KCU reserves the right to refuse to comply with a request for rectification if the request is manifestly unfounded or excessive, taking into account whether the request is repetitive in nature.
If KCU considers that a request is manifestly unfounded or excessive, it can refuse to deal with the request. In this instance KCU will inform the individual without undue delay and within one month of receipt of the request about:
• the reasons we are not taking action;
• their right to make a complaint to the ICO or another supervisory authority; and
• their ability to seek to enforce this right through a judicial remedy.
A valid request for rectification can be made to any staff member who should, if they are unable to deal with it themselves, report it to the DPO. The staff member may seek clarification from the requester as to the exact information they wish to correct prior to handing it over to the DPO.
All requests shall be dealt with without undue delay and at the latest within one month of receipt.
If KCU have doubts about the identity of the person making the request we will ask for more information. We will only ask for the minimum of information necessary to confirm the requester’s identity.
The individual will be informed without undue delay and within one month that we need more information from them to confirm their identity and the church does not need to comply with the request until it has received the additional information.
In the unlikely event that the church has disclosed personal data to third parties, it will make every effort to contact each recipient and inform them of the correction or completion of the personal data – unless this proves impossible or involves disproportionate effort. If asked to, KCU will inform the individual about these recipients.
Erasure of data
Should any individual request that KCU removes all data concerning them that is held by the church, the DPO will undertake the removal of all such data from records and databases except those which are required by our auditors, to ensure safeguarding records are complete or any other area where we have a duty for legal compliance.

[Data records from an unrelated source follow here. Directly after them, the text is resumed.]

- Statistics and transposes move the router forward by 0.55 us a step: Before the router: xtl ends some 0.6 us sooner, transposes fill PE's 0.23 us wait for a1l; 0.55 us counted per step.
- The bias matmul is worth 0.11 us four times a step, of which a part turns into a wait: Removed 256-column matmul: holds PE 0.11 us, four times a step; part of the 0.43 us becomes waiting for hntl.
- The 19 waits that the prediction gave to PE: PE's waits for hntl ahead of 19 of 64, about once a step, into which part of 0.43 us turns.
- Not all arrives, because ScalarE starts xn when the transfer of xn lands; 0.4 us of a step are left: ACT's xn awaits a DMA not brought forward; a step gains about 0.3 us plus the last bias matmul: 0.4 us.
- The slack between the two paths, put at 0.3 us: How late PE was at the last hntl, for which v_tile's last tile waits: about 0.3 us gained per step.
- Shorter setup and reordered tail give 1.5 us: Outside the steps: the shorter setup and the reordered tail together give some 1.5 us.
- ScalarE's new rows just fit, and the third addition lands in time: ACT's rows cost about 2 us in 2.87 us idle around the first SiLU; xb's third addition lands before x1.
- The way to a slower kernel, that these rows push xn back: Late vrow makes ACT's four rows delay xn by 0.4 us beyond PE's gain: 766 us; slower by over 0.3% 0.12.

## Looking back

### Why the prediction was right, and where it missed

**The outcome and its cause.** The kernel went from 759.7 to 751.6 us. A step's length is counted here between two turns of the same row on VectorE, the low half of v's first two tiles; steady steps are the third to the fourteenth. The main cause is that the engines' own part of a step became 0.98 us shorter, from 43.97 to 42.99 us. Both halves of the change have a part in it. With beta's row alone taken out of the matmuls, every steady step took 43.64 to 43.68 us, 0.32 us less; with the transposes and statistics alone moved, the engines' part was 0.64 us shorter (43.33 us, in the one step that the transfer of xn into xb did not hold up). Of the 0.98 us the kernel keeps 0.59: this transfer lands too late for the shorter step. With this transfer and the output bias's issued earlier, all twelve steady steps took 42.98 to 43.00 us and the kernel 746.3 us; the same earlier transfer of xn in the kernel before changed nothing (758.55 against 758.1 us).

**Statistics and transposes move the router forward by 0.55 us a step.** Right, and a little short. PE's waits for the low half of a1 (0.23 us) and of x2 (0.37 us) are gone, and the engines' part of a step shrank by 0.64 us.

All staff are required to comply with the DPO’s request to ensure their computers and mobile devices are included in this erasure. However, KCU members, who are not controlled by the church, can be requested to do so, but the church cannot enforce this request.
Erasure will include removal of the following data:
• Contact information in printed and digital forms from that point forward
• Any emails sent by or to the individual that do not pertain to relevant auditing or safeguarding issues
• Any files or documents that relate to the individual that do not pertain to relevant auditing or safeguarding issues
You can grant consent to all the purposes; one of the purposes or none of the purposes contained in this privacy statement.
Where you do not grant consent we will not be able to use your personal data except in certain limited situations, such as where required to do so by law or to protect members of the public from serious harm. This will mean you will not be sent email updates or other communications from the church, but we will have to retain some data, i.e. giving or safeguarding matters, to satisfy legislation in terms of our record keeping.
If you do grant consent, please note you can withdraw your consent to all or any one of the above purposes at any time by contacting the Church Administrator at firstname.lastname@example.org. Please note that all processing of your personal data will cease once you have withdrawn consent but this will not affect any personal data that has already been processed prior to this point.
If we wish to use your personal data for a new purpose, not covered by this Data Privacy Statement, then we will provide you with a new notice explaining this new use prior to commencing the processing and setting out the relevant purposes and processing conditions. Where and whenever necessary, we will seek your prior consent to the new processing.